California’s governor, however, failed to mention the high new numbers in a nearly hour-long press conference he participated in on Friday. Gavin Newsom and local officials spoke at length about the governor’s Project Room Key initiative and took questions from the press. No mention was made of the new spike. Nor was any mention made of the recent furor over the governor’s restrictions on theme parks, which earlier this week prompted talk of a lawsuit from operators.

Newsom expressed approval at the line of questions at the event on Friday.

“This is the only one of these things I have ever done where I got so many questions on the topic the event was about,” he said with a smile.

The lack of comment is even more remarkable since Newsom has addressed the daily coronavirus numbers at virtually every daytime press conference he has held since the pandemic began. It is also noteworthy as counties across the state struggle to move from more restrictive to less restrictive tiers in the governor’s reopening plan.

Friday’s reported increase in cases is, in part, due to a big data backlog that delayed some test results, especially in California’s biggest county — Los Angeles — which saw a near record spike in daily infections to 3,600 recorded on Thursday.

L.A. County health officials estimated that about 2,000 of the newly-announced cases were the result of the backlog. That would set the day’s real total at 1,600, far above the 800-1,000 new cases in the past few weeks and still the largest daily case number recorded since August. But even subtracting the backlog, the spike is still the largest daily new cases total in at least two months. And that 2,000 case backlog means that other recent lower counts were inaccurate.

And there may be even more catching up to come. In its daily coronavirus announcement, the L.A. Department of Public Health said it “anticipates receiving additional backlog test results over the next few days.” That could mean more big numbers that bring the rolling average of new cases yet higher.

Indeed, Los Angeles County announced 2,773 newly recorded COVID-19 cases on Friday, along with 23 more deaths. That number is, again, far above the 800-1,000 daily cases it has seen recently.

The state’s coronavirus dashboard on Friday also noted that its “results include cases from prior to yesterday,” but there was no communication about how many cases in the spike were from pervious days. That is, of course, something the governor could have provided.

The data backlog is reminiscent of the (hopefully) much larger bottleneck that occurred in August, when antiquated state systems stalled reporting on about 300,000 tests.

At the time, Newsom said that the processing system is decades old, one “we inherited,” and not up to the demands of a pandemic. He said the state has “data bases that were never made for the world we live in.”

“We are committed to addressing these foundational data issues,” said the governor in August, before promising a “stubborn, long term, grinding effort” to create a system that works.

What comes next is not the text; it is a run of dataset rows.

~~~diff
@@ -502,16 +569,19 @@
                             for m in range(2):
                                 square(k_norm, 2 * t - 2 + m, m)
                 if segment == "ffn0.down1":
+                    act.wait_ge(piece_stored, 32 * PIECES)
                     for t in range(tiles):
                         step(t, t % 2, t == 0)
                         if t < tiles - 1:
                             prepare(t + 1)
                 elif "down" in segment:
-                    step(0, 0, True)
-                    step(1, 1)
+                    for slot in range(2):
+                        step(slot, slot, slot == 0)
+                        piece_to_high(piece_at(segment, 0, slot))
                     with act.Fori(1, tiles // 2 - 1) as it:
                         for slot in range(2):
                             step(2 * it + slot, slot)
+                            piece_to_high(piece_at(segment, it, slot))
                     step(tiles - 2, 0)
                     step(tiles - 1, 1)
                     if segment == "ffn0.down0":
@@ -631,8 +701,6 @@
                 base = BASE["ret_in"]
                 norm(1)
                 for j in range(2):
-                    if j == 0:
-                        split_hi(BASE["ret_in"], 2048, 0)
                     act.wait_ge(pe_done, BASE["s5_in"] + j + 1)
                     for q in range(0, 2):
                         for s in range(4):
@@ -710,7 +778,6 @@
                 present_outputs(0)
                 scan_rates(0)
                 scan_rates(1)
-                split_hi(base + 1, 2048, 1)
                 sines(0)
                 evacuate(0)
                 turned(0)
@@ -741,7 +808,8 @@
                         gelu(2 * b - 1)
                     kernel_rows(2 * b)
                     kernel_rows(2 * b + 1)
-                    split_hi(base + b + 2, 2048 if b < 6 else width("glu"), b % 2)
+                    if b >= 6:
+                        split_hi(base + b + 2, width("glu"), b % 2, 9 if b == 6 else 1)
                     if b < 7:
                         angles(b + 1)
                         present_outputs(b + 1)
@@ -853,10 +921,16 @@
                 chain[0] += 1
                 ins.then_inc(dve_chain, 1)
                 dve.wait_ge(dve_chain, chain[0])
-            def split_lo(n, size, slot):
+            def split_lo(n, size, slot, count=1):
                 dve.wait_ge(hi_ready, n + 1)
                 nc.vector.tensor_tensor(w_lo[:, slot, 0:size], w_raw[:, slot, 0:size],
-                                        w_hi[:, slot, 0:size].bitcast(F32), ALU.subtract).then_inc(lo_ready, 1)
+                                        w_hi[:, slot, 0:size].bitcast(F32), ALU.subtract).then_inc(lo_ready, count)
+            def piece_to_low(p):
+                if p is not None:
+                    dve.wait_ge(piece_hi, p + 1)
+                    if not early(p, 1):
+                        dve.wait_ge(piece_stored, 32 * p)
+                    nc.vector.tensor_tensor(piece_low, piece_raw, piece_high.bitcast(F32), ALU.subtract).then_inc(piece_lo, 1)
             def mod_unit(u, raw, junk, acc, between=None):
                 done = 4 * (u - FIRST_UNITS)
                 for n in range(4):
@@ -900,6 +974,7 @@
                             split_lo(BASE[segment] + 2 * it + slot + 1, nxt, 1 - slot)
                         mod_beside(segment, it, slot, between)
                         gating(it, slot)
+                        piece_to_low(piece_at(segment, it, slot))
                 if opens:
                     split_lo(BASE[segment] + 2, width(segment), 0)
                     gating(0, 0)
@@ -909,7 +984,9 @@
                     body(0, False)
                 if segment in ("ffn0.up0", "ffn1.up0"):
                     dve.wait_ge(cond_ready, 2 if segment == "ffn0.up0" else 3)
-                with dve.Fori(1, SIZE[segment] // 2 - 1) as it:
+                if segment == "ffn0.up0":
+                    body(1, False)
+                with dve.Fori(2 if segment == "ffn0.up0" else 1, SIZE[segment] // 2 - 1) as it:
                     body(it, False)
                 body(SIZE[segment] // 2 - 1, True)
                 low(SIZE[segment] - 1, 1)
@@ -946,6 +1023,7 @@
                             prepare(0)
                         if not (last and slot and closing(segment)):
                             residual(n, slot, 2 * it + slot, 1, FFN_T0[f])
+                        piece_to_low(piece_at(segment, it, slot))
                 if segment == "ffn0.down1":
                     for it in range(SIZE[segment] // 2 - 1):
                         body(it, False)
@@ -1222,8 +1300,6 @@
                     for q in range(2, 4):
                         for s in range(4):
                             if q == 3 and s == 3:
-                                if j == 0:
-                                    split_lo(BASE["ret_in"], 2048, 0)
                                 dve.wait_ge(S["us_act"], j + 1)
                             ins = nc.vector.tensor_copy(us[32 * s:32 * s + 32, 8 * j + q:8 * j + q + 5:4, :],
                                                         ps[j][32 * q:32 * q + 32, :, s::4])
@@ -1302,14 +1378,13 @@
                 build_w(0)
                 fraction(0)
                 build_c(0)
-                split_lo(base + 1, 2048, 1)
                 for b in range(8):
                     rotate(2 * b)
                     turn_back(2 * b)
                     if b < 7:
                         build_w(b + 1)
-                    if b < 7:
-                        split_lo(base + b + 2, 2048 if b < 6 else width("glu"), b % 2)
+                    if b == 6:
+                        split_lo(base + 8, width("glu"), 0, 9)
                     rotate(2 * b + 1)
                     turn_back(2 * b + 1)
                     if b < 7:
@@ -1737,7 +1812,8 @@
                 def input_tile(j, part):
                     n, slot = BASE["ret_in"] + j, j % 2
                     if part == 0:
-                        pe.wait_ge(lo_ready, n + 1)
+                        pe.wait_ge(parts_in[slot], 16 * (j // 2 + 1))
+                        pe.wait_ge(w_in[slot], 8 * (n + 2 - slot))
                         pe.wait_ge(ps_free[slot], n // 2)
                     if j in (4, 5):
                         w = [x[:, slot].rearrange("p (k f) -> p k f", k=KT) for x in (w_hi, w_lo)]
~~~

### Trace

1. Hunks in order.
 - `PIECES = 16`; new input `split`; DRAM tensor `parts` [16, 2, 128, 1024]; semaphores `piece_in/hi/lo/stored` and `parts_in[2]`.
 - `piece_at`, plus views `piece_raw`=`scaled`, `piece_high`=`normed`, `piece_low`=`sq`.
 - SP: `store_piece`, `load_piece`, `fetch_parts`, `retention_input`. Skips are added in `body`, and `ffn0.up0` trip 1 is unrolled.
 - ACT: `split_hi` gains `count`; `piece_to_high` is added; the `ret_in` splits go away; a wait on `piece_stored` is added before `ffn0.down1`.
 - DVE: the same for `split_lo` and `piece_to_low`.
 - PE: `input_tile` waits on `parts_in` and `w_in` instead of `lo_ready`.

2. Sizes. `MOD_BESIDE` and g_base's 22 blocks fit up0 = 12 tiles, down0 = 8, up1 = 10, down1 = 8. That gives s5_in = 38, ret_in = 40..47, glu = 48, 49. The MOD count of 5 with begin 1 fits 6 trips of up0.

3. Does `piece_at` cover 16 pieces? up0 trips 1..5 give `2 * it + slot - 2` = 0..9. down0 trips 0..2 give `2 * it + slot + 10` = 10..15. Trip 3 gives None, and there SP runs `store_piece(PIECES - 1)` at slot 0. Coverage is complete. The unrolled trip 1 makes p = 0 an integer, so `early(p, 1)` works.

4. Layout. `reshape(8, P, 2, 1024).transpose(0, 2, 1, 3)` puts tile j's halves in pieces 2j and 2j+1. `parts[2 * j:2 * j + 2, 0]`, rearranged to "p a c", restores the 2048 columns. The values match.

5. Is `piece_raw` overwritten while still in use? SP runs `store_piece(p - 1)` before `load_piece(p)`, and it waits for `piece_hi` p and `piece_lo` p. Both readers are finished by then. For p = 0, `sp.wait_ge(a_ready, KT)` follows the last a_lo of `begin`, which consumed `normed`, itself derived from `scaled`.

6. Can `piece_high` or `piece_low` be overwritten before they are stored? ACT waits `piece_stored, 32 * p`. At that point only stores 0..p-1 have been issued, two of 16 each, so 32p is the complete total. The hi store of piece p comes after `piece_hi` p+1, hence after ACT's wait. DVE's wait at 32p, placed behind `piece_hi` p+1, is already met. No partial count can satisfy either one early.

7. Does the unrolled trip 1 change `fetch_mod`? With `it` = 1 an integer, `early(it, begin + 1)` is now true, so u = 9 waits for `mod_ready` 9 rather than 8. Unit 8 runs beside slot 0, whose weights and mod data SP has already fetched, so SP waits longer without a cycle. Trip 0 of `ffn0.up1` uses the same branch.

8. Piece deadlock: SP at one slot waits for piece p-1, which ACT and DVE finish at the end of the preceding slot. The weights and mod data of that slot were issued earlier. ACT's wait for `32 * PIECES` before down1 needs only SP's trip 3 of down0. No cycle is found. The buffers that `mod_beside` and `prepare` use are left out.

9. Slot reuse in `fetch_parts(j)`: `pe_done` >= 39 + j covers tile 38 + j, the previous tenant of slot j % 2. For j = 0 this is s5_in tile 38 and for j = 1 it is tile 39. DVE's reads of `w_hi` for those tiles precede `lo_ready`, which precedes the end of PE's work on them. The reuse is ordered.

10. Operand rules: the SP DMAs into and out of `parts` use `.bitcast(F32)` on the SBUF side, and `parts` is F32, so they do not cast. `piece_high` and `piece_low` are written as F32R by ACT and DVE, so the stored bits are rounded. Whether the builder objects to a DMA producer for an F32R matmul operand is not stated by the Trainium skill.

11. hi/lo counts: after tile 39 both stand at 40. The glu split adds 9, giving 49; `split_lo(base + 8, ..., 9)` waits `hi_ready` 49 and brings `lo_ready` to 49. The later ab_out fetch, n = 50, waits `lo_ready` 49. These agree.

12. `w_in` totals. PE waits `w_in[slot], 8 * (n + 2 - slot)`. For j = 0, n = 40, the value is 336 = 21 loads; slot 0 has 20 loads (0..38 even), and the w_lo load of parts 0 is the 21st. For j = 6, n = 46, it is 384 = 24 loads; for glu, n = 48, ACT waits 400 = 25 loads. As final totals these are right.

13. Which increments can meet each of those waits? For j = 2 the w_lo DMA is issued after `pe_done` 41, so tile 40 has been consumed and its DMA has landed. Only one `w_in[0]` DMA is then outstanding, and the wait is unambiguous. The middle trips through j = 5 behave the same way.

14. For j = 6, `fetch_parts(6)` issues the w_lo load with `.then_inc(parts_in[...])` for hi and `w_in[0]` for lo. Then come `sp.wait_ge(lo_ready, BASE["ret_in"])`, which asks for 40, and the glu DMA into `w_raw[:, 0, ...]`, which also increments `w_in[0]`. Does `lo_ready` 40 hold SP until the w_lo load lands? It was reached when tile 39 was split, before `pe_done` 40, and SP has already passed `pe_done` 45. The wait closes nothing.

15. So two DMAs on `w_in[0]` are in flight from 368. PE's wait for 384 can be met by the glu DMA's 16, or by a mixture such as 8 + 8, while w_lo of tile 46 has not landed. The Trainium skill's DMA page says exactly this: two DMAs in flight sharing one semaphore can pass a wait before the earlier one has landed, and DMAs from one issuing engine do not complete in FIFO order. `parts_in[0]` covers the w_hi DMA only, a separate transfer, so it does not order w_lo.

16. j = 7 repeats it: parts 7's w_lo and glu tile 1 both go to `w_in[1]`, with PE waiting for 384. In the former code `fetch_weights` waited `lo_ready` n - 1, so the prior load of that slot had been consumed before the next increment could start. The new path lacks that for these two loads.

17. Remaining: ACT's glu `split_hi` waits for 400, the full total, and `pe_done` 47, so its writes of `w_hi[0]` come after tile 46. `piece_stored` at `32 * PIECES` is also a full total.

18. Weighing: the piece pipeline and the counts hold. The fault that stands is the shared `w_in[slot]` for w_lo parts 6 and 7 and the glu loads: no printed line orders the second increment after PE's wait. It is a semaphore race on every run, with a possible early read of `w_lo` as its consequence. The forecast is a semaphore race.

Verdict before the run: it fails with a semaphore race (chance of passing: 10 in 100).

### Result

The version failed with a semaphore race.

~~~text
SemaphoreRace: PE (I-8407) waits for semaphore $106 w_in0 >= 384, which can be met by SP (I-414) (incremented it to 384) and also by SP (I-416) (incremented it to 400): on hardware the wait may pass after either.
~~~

“We’re not going to just…band aid this,” said Newsom. “We are now accountable, accountable to be transparent in these things.”

His director of Health and Human Services, Dr. Mark Ghaly said at the time that the state had “nearly quadrupled” its capacity to process data over the previous weekend. As part of that, it was able to process all 250,000+ backlogged test records.

No word if the scope of the current backlog is similar or a similar systems failure.

COVID-related deaths reported in the state also spiked on Thursday to 172 before dropping down to 73.

Coronavirus cases nationally also jumped to highs not seen since the July peak of the pandemic. According to Johns Hopkins University, there were 71,671 new infections reported on Friday. That’s the fourth-highest total ever, and less than 4,000 from the previous peak of 77,362 on July 16.
Daily cases in the country have grown by nearly 15,000 a day in just the past week — infections dipped to 57,519 on 10/17.

The New York Times reported on Friday that hospitalizations have jumped more than 40% across the country in the past month.